House debates
Wednesday, 4 May 2016
Constituency Statements
Budget
9:48 am
Tim Watts (Gellibrand, Australian Labor Party) Share this | Hansard source
In footballing terms, if the 2014 federal budget was the Freemantle budget, a case of the minor premiers crash landing in spectacular fashion in the year after, last night was the Richmond of budgets. It was a budget of high expectations met with mediocrity and disappointment. Malcolm Turnbull, the Prime Minister, had a choice in last night's budget. He could have chosen to invest in our schools, in our hospitals and in our communities. Instead, he chose tax cuts for the highest 25 per cent of Australian income earners. Individuals who earn the most will get a double tax cut. Someone earning $1 million a year will get a $16,715 tax cut, while three-quarters of Australian taxpayers receive absolutely nothing. Indeed, many will go backwards. A couple with a single income of $65,000 with three primary school kids are $3,034 worse off a year and will receive no tax cuts. A single mother on an income of $87,000 a year with two high schoolers is $4,463 worse off per year.
The Prime Minister also chose tax cuts for multinational corporations. He says it is a plan for, 'Jobs and growth'. That is the new slogan from the Prime Minister, who promised no slogans. How can you have a plan for jobs and growth that does not invest in our schools, that abandons the Gonski plan for school education funding, that cuts $2 billion in funding from our universities, that cuts $1 billion in funding for infrastructure investment accelerating the already dangerous 20 per cent decline in public sector infrastructure investment that has occurred under this government?
This budget is not about jobs and growth; it is about ideology and vested interests. It is a budget that clearly frames the question facing the voters at the coming election: do you trust Malcolm Turnbull to govern in your interests?

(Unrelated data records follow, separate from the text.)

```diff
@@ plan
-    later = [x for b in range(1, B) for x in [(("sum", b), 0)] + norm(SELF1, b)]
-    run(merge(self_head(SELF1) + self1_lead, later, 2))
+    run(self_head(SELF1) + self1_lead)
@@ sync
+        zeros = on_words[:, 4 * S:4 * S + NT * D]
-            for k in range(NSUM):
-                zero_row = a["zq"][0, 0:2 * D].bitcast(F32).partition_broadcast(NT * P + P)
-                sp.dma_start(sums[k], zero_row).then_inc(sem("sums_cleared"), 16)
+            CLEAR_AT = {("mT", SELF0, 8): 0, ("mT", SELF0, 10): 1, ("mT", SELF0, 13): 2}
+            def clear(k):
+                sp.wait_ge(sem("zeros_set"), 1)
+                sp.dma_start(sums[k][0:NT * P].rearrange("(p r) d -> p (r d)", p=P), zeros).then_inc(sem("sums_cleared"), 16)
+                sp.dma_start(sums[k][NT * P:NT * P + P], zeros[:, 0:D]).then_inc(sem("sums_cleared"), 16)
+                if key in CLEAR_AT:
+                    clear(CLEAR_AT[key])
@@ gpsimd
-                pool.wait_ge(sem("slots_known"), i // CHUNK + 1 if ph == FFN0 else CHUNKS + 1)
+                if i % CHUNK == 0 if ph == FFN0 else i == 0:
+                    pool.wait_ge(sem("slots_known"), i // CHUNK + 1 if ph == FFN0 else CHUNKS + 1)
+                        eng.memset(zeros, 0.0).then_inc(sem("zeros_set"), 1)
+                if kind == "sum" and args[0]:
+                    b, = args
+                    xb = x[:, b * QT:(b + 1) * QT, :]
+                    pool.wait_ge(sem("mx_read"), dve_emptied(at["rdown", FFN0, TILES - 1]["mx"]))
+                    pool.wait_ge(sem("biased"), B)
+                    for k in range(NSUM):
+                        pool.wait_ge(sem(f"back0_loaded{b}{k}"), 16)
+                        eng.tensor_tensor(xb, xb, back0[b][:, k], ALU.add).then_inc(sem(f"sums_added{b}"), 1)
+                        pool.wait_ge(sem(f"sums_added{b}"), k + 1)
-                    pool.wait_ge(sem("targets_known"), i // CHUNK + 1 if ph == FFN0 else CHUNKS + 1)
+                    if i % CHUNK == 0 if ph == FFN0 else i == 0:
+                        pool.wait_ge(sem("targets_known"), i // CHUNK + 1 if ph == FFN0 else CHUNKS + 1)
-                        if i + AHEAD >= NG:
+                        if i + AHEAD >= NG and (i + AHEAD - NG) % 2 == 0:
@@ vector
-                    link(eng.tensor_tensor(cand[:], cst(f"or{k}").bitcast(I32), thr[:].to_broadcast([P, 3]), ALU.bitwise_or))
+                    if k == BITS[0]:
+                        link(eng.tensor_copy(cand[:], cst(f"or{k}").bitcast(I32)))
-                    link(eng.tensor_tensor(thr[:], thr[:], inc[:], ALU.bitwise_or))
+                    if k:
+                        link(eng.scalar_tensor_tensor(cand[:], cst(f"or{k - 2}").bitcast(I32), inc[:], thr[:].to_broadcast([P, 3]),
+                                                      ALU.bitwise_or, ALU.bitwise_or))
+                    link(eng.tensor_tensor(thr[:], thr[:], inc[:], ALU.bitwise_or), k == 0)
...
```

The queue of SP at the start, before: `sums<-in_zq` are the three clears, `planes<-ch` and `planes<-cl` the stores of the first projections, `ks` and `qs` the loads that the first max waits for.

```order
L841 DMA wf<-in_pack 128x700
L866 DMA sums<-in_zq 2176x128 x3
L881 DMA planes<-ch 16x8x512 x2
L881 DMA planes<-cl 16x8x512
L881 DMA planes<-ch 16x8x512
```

On Thursday night Bill Shorten, the Leader of the Opposition, will outline Labor's positive alternative. We will provide the economic leadership that was lacking last night. It will be a Western Bulldogs budget reply—a plan that invests in young people to build a prosperous future, and a plan that lets everyone contribute and reach their full potential, not just a few high-earning stars. It will be a plan that provides for better paid and protected jobs; for better schools and better teachers; for a healthier Australia investing in Medicare instead of cutting it; and for a 50 per cent renewable energy target, including driving more solar energy investment. It will be a plan that puts people first. You can trust a Labor government, led by Bill Shorten, to govern in your interests. Whose interests will Malcolm Turnbull govern in?